BEGIN RECORDS SUPPLIED
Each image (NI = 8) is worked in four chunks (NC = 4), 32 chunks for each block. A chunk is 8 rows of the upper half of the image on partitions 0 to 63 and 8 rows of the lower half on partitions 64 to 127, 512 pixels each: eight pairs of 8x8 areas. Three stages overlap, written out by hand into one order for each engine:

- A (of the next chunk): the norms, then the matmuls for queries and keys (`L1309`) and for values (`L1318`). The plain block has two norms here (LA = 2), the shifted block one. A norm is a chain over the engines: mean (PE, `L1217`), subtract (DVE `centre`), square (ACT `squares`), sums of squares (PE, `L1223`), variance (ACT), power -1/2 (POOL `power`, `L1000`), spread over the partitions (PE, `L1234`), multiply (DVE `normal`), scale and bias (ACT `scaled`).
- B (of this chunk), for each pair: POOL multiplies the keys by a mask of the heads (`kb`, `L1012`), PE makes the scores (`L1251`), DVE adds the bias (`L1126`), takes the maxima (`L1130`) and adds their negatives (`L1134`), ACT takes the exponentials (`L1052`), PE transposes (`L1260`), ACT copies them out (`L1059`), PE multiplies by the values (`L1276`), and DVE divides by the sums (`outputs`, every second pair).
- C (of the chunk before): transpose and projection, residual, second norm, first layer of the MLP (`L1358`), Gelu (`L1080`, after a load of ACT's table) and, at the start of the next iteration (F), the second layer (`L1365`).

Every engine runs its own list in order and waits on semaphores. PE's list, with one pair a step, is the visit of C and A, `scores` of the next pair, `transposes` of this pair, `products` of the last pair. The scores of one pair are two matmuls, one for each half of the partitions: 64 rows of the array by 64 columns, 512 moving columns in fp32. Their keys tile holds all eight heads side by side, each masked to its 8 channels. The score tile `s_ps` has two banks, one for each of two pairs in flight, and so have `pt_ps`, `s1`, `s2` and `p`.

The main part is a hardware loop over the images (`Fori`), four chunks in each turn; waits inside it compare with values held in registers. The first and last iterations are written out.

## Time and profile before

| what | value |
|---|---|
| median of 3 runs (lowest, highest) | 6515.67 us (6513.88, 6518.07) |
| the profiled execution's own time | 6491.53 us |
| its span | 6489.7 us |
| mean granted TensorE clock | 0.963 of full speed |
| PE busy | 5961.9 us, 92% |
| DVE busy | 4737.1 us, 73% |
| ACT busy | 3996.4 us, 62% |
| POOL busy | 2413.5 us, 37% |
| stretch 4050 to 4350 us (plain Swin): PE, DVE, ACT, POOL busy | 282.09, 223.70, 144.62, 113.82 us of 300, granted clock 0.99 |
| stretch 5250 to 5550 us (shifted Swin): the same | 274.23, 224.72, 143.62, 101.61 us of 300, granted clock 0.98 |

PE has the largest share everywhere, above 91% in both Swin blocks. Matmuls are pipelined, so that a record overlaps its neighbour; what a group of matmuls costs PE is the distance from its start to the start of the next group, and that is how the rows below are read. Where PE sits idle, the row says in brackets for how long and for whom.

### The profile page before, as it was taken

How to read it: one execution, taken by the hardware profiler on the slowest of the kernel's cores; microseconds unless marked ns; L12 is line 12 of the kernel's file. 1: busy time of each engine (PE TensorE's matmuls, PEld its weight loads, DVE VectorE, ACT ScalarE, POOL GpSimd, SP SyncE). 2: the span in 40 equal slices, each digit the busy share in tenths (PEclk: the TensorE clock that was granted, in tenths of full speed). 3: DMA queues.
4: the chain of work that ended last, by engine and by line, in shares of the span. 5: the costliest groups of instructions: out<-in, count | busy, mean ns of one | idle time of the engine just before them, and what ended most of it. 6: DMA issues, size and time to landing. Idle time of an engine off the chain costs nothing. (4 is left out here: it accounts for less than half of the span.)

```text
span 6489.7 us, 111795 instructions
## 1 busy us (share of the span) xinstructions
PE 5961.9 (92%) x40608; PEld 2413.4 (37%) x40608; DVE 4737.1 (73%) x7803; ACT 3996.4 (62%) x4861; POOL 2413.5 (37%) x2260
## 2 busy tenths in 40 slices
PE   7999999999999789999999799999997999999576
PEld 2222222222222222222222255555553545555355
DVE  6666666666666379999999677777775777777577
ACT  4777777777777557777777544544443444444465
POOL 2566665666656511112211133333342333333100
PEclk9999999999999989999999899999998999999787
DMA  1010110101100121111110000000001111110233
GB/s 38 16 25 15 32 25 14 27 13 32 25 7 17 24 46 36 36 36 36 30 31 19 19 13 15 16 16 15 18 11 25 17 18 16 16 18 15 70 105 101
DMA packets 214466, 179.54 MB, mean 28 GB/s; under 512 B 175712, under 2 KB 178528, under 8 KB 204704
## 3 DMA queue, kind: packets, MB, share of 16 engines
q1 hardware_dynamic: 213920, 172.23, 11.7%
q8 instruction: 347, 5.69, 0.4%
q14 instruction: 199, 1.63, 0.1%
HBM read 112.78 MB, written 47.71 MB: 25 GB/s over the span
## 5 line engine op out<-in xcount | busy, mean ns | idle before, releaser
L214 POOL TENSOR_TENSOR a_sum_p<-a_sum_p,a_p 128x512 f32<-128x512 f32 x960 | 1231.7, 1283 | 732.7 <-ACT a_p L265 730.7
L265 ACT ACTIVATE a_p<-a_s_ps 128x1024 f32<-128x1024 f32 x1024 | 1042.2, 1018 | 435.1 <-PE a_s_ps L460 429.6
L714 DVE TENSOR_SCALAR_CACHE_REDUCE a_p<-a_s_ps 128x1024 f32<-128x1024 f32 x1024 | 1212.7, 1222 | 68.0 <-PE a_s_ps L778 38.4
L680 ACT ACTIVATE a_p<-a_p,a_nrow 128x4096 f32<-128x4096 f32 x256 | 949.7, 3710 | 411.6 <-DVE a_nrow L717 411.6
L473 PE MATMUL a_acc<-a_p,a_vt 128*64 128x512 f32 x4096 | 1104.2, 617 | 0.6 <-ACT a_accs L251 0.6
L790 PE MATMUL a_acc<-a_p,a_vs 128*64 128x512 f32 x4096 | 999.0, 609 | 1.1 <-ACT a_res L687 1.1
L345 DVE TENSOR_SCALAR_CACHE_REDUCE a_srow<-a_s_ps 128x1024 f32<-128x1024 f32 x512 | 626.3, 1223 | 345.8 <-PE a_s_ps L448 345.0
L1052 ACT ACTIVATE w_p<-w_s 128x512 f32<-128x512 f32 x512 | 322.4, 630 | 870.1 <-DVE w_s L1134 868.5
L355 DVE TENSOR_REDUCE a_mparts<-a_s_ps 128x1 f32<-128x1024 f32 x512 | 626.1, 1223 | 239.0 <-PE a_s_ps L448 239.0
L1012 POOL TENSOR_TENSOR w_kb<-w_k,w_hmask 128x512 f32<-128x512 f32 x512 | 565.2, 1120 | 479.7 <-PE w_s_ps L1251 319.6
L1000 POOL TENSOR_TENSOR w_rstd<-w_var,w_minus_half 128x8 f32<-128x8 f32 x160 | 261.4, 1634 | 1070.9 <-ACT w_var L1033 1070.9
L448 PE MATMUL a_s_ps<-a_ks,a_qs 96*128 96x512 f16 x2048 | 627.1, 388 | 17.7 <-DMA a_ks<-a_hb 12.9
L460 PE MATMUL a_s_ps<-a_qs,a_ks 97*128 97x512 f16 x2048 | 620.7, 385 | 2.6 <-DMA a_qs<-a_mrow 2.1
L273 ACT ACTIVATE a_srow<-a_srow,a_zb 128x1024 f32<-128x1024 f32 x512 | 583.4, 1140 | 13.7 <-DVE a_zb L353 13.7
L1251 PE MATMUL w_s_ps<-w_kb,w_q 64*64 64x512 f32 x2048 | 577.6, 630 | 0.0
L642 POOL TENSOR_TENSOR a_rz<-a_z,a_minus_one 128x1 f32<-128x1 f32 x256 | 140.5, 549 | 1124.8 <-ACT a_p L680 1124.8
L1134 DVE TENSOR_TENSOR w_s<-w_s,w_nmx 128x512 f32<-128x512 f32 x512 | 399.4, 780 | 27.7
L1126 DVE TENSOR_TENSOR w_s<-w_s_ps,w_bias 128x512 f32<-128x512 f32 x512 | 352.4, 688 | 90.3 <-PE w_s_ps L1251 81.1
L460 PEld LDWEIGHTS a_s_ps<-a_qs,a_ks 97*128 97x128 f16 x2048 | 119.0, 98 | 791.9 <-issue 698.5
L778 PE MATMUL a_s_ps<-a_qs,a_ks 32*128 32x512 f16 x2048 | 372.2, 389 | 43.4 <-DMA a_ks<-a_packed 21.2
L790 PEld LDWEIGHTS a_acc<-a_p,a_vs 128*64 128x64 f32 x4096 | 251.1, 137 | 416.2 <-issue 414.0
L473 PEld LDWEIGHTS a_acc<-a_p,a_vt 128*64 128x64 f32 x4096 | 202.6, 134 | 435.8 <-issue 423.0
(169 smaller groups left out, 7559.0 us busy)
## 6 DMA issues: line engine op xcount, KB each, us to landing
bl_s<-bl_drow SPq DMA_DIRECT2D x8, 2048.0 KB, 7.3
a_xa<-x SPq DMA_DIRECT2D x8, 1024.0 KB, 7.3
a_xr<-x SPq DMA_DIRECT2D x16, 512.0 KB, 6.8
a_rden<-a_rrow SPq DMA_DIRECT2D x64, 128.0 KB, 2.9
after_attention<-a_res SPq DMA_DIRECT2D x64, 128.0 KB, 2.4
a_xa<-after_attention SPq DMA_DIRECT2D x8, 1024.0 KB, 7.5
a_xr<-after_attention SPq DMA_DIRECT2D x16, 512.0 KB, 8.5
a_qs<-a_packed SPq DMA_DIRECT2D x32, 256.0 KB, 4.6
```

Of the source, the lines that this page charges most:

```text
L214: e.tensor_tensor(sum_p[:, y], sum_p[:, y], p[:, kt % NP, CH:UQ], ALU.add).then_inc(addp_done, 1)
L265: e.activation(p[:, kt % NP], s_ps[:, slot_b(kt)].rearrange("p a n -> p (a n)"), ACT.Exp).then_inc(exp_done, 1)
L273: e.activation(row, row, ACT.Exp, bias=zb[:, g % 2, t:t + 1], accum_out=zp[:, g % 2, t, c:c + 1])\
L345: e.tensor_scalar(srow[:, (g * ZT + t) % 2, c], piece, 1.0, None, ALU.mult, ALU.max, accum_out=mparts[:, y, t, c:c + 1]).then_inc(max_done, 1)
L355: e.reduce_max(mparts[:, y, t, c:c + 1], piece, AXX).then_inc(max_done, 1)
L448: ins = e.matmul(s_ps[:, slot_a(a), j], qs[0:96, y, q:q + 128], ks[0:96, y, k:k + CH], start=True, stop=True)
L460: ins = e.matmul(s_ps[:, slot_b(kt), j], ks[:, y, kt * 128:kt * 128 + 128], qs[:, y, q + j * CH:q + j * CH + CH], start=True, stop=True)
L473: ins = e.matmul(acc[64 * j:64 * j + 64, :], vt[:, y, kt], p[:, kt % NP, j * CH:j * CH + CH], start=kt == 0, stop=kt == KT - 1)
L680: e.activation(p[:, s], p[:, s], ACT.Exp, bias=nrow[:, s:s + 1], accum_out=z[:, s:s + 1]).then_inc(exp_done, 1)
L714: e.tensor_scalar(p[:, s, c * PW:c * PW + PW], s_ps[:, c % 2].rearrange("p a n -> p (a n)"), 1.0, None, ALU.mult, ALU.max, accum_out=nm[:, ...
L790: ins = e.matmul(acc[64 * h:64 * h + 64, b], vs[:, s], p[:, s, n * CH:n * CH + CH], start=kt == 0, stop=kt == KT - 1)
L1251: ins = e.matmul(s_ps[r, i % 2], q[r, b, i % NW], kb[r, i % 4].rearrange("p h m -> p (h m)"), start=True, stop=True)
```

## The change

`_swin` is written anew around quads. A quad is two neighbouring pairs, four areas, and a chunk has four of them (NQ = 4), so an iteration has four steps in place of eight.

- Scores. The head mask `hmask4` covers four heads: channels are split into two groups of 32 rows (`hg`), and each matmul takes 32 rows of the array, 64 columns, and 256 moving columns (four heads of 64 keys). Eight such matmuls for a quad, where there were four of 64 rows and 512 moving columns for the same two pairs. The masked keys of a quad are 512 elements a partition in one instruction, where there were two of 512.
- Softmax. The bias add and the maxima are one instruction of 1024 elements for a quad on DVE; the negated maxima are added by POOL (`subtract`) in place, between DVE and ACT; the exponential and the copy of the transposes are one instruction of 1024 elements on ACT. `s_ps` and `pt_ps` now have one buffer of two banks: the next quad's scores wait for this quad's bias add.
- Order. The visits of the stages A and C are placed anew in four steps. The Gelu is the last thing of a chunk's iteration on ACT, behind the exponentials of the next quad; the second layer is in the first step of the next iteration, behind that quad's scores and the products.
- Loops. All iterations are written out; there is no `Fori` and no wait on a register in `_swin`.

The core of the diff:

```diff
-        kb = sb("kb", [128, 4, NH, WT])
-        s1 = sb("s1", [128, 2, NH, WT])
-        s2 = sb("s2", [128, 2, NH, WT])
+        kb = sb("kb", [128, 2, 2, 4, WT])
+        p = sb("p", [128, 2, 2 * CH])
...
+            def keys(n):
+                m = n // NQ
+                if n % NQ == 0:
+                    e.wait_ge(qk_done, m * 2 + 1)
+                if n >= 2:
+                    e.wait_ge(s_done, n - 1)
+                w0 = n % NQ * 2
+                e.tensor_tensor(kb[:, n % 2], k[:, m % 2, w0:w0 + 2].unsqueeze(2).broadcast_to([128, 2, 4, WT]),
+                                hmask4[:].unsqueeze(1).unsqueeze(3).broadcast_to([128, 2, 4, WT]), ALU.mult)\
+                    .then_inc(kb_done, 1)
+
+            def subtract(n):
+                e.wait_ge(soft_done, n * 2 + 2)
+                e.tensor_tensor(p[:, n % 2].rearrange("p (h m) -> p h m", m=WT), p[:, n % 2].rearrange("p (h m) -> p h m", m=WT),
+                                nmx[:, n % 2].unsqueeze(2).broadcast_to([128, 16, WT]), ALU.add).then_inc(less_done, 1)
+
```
END RECORDS SUPPLIED
_ABOUT THIS TASK_
Please copy out each line in the entries that mentions the string "written".

_OUTPUT OF THE TASK_
Each image (NI = 8) is worked in four chunks (NC = 4), 32 chunks for each block. A chunk is 8 rows of the upper half of the image on partitions 0 to 63 and 8 rows of the lower half on partitions 64 to 127, 512 pixels each: eight pairs of 8x8 areas. Three stages overlap, written out by hand into one order for each engine:
The main part is a hardware loop over the images (`Fori`), four chunks in each turn; waits inside it compare with values held in registers. The first and last iterations are written out.
HBM read 112.78 MB, written 47.71 MB: 25 GB/s over the span
`_swin` is written anew around quads. A quad is two neighbouring pairs, four areas, and a chunk has four of them (NQ = 4), so an iteration has four steps in place of eight.
- Loops. All iterations are written out; there is no `Fori` and no wait on a register in `_swin`.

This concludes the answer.